Director of Photography Nicolás Wong Díaz on “La Llorona”
“La Llorona carries a historical context and a set of themes that required a respectful eye. We tried to imprint a subtle layer of terror to a story that is partly a reinterpreted folk myth, and part family and social drama. I suppose that was the hardest part, respecting each and every layer to the story that the script demanded. I wanted the cinematography to feel seamless and invisible in its portrayal of a family and country in disarray. I truly believe in not drawing any more attention than what is required by the story and characters. I much prefer a camera that sees than one that is constantly seen itself… ‘The Omen’ (1976) was a big reference to get the ball going in our pre-production work, and also in finding our own particular dogmas for the way we wanted to narrate this film visually. Also, photographer Gregory Crewdson was a big influence not so much on how we wanted it to look like, but on how the images should make me feel…I think the biggest challenge was shooting eighty percent of the film inside a house that was slightly smaller than we would have liked. It took some creative workarounds to bring the house to the size and level of opulence that was required by the story, while at the same time, making each scene explore repeating spaces in a wholly different way. The house, like the characters, is also decomposing and closing in on General Monteverde, so it was important that see those spaces in a different way as the story progressed.

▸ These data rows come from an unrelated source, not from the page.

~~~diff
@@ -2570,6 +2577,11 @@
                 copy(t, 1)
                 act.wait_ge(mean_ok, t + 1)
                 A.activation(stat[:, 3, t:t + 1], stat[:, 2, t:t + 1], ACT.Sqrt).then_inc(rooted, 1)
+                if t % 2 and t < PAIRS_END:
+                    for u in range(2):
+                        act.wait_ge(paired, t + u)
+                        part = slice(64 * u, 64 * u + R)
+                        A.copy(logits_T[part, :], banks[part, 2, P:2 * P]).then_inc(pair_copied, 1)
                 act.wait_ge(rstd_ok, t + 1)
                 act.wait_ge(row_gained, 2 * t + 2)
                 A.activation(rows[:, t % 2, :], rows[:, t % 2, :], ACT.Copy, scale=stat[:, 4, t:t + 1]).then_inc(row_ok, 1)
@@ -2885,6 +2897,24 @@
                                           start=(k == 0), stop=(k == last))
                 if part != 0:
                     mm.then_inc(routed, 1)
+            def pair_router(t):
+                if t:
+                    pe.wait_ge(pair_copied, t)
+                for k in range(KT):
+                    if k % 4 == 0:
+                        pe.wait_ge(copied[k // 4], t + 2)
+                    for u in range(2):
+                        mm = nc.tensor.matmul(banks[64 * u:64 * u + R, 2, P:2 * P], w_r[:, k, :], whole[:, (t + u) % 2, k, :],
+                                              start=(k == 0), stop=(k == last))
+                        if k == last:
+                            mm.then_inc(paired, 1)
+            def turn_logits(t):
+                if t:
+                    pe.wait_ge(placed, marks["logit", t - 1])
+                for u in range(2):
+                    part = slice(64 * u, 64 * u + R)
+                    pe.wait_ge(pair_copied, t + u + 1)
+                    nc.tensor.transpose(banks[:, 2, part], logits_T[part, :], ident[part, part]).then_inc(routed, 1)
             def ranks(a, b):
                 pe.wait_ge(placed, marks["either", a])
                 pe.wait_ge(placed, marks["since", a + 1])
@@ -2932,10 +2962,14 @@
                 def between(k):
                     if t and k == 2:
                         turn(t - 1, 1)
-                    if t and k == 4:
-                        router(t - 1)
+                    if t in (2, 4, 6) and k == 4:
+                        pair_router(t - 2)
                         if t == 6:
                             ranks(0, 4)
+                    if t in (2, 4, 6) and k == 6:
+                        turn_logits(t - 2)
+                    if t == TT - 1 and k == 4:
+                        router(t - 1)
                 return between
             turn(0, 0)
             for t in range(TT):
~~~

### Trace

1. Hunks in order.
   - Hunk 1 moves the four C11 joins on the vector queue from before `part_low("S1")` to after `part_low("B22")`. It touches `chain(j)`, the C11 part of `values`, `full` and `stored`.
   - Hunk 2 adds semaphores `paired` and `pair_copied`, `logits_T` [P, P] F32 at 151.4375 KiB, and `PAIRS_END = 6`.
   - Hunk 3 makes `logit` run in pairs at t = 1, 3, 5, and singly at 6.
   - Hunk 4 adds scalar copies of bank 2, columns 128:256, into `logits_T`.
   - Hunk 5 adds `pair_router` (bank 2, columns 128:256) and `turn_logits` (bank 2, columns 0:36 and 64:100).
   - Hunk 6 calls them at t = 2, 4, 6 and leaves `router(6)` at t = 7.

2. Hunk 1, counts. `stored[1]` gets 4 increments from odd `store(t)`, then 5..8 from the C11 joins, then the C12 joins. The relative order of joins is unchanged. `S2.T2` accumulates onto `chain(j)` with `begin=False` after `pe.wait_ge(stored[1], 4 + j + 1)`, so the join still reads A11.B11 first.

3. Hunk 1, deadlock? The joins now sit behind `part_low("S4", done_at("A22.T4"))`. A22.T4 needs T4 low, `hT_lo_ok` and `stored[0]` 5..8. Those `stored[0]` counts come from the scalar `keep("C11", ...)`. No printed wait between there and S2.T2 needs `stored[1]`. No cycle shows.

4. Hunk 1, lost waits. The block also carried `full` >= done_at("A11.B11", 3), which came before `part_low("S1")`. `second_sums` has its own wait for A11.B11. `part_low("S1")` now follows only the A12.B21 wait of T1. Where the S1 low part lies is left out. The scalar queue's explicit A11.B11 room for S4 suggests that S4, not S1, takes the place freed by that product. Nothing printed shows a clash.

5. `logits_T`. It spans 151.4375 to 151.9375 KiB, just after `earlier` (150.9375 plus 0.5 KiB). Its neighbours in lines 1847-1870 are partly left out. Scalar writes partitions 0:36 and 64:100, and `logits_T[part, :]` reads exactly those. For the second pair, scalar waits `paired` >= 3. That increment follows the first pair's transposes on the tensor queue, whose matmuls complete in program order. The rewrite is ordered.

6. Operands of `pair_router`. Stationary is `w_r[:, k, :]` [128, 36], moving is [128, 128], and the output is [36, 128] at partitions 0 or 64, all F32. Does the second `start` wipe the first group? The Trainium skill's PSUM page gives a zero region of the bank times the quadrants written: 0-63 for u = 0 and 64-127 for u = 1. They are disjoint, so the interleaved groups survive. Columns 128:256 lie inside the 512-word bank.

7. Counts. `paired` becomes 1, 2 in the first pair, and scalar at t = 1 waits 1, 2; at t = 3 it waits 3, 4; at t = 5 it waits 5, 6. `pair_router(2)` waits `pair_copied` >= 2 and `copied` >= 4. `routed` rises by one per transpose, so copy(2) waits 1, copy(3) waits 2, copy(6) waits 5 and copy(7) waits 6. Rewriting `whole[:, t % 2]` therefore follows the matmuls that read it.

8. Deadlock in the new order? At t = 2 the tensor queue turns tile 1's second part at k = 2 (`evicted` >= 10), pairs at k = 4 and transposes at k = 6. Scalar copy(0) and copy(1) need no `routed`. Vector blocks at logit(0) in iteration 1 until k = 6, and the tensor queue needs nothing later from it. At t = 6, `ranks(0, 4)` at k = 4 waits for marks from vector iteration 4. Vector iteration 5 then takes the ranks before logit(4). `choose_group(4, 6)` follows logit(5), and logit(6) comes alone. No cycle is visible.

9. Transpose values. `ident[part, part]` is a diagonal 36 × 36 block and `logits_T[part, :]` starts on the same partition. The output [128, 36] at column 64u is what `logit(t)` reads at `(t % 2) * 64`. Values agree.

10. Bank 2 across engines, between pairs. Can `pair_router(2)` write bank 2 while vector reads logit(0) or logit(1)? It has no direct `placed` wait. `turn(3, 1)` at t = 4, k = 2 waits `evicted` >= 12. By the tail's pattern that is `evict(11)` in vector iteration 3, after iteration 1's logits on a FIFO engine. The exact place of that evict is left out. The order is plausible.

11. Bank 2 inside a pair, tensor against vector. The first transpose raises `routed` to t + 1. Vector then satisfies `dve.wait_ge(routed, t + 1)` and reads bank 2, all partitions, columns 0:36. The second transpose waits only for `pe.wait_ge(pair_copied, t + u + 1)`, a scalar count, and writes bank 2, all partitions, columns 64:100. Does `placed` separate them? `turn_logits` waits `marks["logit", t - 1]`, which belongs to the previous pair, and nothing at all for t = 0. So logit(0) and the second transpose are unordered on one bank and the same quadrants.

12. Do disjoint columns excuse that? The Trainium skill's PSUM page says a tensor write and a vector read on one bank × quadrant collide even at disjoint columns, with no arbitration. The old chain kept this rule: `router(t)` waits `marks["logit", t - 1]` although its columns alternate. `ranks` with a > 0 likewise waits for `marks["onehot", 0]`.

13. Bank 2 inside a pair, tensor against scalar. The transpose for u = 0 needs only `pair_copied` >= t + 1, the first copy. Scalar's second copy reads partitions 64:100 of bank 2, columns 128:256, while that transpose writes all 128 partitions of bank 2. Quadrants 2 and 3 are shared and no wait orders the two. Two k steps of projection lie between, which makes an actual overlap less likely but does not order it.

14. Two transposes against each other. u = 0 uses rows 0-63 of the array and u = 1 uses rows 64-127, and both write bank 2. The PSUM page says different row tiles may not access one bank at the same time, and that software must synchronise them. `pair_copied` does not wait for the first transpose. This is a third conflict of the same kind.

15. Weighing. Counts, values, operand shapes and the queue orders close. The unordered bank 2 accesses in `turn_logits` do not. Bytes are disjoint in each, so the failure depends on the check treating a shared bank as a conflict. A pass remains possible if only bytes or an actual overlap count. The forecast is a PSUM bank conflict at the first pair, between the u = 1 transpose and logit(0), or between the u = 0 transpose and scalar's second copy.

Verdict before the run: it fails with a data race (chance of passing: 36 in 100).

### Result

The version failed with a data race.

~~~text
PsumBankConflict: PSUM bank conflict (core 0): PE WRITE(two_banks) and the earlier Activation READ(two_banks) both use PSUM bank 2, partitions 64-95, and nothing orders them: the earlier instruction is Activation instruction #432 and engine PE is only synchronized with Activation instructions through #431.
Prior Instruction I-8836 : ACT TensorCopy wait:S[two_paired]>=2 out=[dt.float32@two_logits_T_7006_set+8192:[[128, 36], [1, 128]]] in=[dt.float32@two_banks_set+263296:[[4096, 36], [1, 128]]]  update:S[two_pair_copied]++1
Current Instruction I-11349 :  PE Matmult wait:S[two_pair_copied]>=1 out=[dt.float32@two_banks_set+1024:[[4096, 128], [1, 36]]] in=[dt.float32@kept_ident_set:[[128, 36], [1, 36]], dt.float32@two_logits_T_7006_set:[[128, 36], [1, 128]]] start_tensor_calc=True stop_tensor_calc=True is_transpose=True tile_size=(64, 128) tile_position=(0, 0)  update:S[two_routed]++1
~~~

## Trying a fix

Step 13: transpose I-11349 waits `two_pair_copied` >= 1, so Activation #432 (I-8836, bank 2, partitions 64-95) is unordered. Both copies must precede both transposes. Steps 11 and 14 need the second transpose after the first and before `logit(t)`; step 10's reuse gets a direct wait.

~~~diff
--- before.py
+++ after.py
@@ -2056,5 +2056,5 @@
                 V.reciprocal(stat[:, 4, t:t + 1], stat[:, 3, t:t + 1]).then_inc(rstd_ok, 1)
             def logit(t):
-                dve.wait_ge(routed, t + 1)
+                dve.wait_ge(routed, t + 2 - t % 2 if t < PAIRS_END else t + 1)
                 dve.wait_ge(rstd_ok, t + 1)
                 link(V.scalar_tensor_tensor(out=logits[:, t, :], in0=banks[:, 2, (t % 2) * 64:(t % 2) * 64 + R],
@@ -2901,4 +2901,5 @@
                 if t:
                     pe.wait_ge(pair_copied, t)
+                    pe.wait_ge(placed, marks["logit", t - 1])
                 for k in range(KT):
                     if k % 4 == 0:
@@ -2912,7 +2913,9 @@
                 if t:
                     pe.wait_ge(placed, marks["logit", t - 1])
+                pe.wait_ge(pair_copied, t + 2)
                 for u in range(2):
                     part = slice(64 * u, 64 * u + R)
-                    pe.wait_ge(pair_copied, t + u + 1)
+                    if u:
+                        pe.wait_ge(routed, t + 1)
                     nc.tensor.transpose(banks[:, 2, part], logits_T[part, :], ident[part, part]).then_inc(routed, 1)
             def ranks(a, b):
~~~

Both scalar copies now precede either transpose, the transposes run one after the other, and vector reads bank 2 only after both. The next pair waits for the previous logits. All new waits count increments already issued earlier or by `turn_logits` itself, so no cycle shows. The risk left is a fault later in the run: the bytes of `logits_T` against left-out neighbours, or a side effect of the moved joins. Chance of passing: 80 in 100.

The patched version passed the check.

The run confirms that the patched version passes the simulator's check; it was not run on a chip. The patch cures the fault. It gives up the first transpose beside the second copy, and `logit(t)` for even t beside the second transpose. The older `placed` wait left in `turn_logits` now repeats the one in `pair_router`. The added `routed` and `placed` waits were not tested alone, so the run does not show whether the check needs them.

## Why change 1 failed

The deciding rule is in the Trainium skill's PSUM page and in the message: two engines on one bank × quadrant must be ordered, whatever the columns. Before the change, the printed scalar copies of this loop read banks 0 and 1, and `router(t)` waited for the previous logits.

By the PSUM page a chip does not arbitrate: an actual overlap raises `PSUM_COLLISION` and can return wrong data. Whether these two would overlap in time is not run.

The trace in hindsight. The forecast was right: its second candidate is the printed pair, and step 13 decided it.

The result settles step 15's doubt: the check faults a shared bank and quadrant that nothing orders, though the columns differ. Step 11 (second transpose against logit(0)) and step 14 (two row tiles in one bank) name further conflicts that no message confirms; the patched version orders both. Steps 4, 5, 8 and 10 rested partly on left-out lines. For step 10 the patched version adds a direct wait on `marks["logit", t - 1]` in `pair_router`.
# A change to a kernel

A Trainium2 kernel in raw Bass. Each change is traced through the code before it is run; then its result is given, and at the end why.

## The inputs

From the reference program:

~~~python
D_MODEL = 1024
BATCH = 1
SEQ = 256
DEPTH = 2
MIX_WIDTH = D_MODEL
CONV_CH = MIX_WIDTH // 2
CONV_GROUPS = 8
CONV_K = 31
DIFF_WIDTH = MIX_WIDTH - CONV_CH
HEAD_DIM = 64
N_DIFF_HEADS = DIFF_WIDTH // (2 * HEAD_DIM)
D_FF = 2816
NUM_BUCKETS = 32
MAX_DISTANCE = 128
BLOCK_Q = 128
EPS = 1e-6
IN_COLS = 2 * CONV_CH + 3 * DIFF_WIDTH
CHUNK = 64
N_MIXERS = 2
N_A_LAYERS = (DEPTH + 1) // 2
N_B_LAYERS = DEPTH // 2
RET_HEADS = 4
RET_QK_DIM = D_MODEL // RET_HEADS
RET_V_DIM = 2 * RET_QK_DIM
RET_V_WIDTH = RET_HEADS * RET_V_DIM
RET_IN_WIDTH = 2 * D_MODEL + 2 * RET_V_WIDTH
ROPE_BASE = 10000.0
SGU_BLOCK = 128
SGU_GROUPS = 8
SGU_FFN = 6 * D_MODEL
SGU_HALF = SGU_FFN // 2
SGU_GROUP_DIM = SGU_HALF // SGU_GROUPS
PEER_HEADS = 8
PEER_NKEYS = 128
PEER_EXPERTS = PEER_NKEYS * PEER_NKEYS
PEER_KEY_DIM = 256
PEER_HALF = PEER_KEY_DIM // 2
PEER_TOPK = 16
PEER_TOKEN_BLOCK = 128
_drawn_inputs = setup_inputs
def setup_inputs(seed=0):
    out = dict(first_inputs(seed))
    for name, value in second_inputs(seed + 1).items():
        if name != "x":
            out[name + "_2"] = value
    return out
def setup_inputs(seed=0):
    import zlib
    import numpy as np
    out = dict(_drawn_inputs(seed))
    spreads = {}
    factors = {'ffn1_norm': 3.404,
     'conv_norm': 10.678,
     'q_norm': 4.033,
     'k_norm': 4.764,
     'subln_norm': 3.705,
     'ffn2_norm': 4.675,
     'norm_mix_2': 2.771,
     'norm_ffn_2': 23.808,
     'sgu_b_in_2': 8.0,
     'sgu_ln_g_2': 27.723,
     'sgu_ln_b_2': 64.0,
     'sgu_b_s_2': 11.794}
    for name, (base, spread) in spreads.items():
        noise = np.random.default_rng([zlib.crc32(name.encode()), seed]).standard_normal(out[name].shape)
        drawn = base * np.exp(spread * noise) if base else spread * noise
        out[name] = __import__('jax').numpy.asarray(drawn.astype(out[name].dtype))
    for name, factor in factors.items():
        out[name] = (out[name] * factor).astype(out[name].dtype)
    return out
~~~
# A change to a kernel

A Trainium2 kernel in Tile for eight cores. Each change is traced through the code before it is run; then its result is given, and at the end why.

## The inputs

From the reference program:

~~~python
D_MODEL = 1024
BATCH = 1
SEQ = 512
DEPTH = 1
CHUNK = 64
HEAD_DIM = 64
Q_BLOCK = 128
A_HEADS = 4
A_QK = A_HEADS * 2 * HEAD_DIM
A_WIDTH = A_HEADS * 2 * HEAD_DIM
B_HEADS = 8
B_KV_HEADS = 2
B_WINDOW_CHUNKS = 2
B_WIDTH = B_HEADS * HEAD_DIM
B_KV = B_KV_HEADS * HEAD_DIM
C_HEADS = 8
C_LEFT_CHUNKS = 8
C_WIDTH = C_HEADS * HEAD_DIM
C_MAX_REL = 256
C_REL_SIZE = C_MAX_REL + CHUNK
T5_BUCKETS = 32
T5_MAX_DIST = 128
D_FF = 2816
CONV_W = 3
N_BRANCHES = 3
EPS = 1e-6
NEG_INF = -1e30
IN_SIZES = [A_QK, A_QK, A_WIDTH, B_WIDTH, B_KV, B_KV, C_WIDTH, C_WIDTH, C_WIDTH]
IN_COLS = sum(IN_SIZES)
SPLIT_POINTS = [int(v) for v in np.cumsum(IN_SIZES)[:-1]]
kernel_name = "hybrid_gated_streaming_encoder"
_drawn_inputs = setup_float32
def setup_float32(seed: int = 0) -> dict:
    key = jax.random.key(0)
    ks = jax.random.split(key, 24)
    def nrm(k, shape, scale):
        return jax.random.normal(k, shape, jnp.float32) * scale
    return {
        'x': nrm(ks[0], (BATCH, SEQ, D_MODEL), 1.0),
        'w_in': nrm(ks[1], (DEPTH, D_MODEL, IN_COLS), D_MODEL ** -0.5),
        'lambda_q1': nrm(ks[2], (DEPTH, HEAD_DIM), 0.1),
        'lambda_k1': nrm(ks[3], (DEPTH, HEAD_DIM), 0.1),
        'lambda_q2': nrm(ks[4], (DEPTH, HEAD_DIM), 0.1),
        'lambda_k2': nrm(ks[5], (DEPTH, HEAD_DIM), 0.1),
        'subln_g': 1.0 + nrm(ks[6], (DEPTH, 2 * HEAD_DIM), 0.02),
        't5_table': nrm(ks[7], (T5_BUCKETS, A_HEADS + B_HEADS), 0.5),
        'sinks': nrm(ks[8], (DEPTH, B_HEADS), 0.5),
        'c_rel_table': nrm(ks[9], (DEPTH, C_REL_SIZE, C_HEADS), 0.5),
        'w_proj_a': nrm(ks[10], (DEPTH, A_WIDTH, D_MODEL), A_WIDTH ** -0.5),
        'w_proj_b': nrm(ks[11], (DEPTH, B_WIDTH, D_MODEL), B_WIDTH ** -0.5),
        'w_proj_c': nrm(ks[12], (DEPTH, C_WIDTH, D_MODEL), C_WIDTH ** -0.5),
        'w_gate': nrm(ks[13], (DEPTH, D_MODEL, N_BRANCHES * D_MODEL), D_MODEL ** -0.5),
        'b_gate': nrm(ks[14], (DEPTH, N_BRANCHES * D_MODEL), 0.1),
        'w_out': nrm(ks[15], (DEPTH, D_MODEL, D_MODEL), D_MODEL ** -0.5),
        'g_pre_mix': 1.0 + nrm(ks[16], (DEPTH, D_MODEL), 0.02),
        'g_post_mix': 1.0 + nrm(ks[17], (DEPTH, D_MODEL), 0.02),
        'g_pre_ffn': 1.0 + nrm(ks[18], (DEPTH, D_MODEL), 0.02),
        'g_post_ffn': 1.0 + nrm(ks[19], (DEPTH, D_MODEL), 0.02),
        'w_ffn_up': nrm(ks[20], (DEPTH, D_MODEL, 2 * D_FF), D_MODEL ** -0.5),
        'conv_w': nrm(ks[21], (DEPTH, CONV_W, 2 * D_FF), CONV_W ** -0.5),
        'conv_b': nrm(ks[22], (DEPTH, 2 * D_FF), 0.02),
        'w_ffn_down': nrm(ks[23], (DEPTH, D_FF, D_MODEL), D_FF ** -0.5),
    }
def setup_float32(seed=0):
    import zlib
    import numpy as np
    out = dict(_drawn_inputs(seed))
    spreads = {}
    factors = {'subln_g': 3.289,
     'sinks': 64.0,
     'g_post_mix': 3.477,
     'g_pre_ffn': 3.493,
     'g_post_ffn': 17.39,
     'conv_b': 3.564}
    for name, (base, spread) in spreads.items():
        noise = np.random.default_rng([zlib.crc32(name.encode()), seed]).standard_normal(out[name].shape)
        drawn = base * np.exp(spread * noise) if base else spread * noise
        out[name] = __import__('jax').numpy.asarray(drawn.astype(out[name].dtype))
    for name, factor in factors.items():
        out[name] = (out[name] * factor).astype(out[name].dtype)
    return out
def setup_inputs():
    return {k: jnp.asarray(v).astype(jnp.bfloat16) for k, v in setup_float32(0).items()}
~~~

…We shot on the ARRI Alexa Mini in Open Gate 3.4k ARRIRAW. I like to shoot with the Alexa because it is a reliable no-nonsense camera system that renders beautiful colors and latitude. Jayro told me that he envisioned the film in an anamorphic aspect ratio, and I suggested the Cineovision Anamorphics. In retrospect they were difficult lenses to shoot with, but the distorted, dreamy and olden textures they provided were spot on for what we wanted to do…I don’t like to use too many lights, to be honest. Understandably, with the amount of night scenes and the very specific atmosphere we were after, I had to. I tried to keep sources motivated naturally but also bold enough to bring about an atmosphere of dread and looming terror. It’s quite easy to fall into cliches when you’re flirting with genre aesthetics, so I tried to keep it as simple as I could.” (filmmakermagazine.com)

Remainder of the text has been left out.